Open jcarn opened 7 years ago
Actually we could use len(main.our_robots()) if we wanted
len(main.our_robots)
gives us the current number of robots we have (which we usually want) but the c++ constant gives us the max number of robots on a team (which is what a few plays, like stopped, need). I think we could make a function for len(our_robots)
but we can't make it a constant since the number of robots we have might change in a match.
@mmurley3 Are you still working on this?

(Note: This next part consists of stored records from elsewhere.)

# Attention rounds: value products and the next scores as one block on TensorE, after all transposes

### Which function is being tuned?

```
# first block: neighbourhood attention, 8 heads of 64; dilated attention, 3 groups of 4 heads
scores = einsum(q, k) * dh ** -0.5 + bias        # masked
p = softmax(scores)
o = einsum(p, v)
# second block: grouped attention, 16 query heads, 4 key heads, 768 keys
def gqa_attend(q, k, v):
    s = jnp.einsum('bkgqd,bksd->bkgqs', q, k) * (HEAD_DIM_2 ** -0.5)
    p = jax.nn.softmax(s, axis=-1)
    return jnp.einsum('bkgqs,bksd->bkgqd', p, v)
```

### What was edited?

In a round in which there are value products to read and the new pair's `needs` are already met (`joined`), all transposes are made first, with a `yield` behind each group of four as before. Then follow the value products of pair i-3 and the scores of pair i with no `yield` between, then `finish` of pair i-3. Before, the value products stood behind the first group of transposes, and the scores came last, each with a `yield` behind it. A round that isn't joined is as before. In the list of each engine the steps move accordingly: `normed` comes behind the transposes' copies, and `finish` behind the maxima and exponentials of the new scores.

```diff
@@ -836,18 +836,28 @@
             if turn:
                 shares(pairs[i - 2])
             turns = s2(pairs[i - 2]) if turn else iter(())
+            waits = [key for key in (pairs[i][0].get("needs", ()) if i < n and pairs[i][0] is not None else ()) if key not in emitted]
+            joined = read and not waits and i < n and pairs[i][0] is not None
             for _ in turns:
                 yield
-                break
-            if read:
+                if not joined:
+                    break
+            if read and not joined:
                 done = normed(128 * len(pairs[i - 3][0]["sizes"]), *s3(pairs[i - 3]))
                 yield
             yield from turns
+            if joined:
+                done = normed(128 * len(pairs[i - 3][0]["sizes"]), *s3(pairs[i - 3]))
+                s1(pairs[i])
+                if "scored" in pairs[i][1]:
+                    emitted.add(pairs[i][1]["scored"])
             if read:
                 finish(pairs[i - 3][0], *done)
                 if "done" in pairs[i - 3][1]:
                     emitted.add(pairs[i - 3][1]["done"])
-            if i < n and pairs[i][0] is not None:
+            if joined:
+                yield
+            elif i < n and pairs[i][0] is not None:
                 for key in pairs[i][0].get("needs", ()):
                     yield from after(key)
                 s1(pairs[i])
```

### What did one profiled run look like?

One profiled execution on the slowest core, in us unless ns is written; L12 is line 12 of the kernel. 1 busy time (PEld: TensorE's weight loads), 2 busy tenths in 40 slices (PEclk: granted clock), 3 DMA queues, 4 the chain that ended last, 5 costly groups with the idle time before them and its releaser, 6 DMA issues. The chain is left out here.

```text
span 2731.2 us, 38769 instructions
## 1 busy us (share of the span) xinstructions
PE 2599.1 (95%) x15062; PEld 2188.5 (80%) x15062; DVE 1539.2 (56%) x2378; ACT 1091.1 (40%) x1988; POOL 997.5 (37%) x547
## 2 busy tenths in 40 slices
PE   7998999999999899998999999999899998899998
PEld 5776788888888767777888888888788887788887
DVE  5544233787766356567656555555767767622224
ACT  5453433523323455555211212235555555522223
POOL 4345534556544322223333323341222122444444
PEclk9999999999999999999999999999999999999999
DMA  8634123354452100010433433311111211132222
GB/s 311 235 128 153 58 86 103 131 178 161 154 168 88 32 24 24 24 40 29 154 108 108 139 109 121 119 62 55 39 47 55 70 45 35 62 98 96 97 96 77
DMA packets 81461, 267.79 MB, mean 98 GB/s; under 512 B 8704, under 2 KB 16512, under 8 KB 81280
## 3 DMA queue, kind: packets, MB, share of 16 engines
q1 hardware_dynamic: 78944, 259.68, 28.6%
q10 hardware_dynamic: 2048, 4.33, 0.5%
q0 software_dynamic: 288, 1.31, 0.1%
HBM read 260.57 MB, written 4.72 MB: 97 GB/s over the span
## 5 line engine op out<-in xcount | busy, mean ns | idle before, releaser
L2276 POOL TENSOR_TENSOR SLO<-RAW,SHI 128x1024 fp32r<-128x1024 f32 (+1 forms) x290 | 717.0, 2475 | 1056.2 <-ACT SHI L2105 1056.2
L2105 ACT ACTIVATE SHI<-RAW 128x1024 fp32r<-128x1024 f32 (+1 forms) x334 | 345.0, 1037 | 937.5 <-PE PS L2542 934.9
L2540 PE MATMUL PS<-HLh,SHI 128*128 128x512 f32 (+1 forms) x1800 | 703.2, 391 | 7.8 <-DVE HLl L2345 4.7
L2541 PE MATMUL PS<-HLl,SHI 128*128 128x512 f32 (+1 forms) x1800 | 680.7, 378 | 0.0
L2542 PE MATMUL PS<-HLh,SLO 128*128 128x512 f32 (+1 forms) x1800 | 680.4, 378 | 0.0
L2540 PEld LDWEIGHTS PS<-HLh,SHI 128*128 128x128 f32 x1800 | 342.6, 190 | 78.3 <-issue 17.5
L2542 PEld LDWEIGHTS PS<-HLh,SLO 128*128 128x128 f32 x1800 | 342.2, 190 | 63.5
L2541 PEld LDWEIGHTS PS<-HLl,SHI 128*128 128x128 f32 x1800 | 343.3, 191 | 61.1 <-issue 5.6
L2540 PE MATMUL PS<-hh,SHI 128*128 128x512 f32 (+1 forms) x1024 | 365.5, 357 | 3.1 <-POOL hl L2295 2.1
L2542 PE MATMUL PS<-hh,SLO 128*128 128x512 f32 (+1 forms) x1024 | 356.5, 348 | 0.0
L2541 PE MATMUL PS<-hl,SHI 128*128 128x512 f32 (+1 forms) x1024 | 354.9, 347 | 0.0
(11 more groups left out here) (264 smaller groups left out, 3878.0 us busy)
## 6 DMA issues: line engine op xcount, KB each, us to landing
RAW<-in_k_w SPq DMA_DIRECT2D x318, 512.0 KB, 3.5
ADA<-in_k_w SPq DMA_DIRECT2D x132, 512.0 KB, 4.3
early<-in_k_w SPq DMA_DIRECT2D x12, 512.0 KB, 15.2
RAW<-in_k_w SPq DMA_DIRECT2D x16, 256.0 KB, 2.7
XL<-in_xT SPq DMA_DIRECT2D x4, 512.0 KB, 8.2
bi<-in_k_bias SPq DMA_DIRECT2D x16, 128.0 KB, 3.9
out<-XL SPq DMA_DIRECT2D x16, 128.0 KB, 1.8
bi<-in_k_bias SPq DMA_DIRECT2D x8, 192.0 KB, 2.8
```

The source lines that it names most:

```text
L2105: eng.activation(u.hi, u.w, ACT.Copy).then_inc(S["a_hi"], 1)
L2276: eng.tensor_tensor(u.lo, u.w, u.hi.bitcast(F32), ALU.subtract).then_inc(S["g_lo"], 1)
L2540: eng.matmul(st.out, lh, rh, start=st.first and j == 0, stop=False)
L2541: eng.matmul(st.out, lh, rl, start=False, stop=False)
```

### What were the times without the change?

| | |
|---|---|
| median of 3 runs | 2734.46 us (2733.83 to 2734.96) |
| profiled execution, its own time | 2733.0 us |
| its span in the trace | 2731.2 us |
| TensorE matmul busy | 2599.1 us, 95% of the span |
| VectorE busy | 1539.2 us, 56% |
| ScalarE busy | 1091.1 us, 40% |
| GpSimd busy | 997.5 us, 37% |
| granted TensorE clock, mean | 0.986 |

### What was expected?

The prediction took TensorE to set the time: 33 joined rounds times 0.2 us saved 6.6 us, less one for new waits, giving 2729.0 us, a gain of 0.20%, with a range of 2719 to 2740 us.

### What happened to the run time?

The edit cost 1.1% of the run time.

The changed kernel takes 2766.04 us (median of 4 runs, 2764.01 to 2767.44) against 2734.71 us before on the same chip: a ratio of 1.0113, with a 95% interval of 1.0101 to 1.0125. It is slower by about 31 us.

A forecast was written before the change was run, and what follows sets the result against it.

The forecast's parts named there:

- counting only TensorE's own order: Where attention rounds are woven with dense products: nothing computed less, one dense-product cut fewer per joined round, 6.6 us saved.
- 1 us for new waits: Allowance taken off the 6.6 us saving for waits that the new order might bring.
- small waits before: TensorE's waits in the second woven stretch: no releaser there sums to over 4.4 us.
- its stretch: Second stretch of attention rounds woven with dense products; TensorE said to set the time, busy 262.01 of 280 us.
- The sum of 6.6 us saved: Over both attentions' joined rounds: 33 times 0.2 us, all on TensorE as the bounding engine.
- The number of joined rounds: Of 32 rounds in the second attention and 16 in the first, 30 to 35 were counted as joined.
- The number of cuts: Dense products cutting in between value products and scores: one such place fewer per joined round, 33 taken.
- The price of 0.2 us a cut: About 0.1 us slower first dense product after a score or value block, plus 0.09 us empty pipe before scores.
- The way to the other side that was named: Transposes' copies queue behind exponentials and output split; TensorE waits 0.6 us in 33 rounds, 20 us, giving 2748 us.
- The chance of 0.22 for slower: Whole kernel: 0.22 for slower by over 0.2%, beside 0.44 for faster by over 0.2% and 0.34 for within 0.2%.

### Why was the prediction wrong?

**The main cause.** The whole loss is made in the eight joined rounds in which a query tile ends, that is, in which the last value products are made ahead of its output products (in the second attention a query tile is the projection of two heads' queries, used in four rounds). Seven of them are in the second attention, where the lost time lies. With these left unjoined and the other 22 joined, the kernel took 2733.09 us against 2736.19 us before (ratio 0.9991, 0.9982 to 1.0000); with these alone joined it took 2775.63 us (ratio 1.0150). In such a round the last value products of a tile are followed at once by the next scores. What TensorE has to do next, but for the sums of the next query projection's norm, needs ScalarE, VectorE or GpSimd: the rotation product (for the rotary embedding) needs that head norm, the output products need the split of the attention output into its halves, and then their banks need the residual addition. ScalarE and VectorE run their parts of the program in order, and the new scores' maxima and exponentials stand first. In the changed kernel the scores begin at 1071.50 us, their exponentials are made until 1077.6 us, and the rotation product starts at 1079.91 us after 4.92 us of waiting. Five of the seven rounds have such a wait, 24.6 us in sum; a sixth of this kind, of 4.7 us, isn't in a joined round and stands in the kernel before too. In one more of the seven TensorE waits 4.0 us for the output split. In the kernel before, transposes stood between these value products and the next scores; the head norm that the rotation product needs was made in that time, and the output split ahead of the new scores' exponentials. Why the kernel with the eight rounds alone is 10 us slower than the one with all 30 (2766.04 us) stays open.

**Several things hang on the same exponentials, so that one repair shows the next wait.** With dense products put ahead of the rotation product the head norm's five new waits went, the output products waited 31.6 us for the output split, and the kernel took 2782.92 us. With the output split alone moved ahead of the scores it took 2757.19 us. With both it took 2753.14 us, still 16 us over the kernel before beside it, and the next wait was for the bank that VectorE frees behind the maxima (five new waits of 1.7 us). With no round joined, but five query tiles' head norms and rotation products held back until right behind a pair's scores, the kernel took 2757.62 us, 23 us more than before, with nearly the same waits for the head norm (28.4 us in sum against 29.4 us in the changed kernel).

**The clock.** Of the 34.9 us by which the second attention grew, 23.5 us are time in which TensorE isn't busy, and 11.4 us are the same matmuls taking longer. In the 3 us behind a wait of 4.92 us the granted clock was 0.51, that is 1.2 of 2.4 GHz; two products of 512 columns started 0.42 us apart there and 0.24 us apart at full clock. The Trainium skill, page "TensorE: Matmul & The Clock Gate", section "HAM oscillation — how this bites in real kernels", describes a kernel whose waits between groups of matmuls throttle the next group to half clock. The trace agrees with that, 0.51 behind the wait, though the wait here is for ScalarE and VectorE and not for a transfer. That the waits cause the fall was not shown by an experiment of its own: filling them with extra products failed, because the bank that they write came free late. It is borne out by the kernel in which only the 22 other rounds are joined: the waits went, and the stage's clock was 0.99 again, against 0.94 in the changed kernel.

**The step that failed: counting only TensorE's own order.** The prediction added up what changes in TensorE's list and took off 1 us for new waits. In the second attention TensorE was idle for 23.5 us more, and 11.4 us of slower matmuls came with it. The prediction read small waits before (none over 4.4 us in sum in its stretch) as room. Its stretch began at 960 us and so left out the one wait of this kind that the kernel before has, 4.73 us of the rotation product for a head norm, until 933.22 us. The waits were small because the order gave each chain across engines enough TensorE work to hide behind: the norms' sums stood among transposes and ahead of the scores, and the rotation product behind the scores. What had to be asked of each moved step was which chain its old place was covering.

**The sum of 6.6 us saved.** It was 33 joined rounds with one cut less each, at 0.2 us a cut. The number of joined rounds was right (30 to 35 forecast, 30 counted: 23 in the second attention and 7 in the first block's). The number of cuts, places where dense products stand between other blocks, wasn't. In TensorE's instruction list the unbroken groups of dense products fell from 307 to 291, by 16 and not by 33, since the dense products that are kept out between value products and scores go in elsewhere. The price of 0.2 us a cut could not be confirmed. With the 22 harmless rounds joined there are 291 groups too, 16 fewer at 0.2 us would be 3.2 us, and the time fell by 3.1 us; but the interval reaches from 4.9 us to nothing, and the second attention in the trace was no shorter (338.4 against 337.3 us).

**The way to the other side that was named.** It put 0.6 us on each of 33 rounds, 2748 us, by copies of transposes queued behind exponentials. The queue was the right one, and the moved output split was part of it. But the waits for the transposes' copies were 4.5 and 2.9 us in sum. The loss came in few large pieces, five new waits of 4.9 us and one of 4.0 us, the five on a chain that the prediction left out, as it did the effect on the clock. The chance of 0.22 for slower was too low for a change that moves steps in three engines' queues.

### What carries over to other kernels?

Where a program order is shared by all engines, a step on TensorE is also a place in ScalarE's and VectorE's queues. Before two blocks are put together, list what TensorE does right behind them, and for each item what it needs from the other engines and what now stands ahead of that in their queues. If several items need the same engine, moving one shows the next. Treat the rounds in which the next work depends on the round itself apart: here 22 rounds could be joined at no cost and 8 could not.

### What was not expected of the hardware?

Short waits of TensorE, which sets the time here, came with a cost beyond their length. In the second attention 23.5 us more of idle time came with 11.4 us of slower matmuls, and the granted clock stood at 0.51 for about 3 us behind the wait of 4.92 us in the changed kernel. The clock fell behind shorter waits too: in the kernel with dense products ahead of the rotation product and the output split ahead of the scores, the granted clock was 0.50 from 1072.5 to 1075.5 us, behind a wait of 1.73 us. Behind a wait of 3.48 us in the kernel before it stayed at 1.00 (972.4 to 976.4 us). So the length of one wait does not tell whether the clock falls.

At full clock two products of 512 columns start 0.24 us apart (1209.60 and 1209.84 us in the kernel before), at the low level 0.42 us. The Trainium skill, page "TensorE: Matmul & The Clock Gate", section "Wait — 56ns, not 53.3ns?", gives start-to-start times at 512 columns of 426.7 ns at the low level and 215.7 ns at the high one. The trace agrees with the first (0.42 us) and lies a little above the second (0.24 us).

Robots_Per_Team would be the only constant exposed to python that (to my knowledge) doesn't belong to any specific class in C++. Which can be done but seems to go against the convention already established in robocup-py.cpp.
Nah, I haven't had the time to make much progress on it. Feel free to tackle it if you want.
@jcarn Which files should we be looking at?
This was more of an intro issue I had in mind
On Tue, Jul 17, 2018 at 7:25 PM, Jason Chan notifications@github.com wrote:
@jcarn https://github.com/jcarn Which files should we be looking at?
— You are receiving this because you were mentioned. Reply to this email directly, view it on GitHub https://github.com/RoboJackets/robocup-software/issues/957#issuecomment-405759586, or mute the thread https://github.com/notifications/unsubscribe-auth/AQP1-oiqYokgVnvybvSoHBko48aIf2qlks5uHnKEgaJpZM4MzjA2 .
@tjones320 this is a must-have before competition this year.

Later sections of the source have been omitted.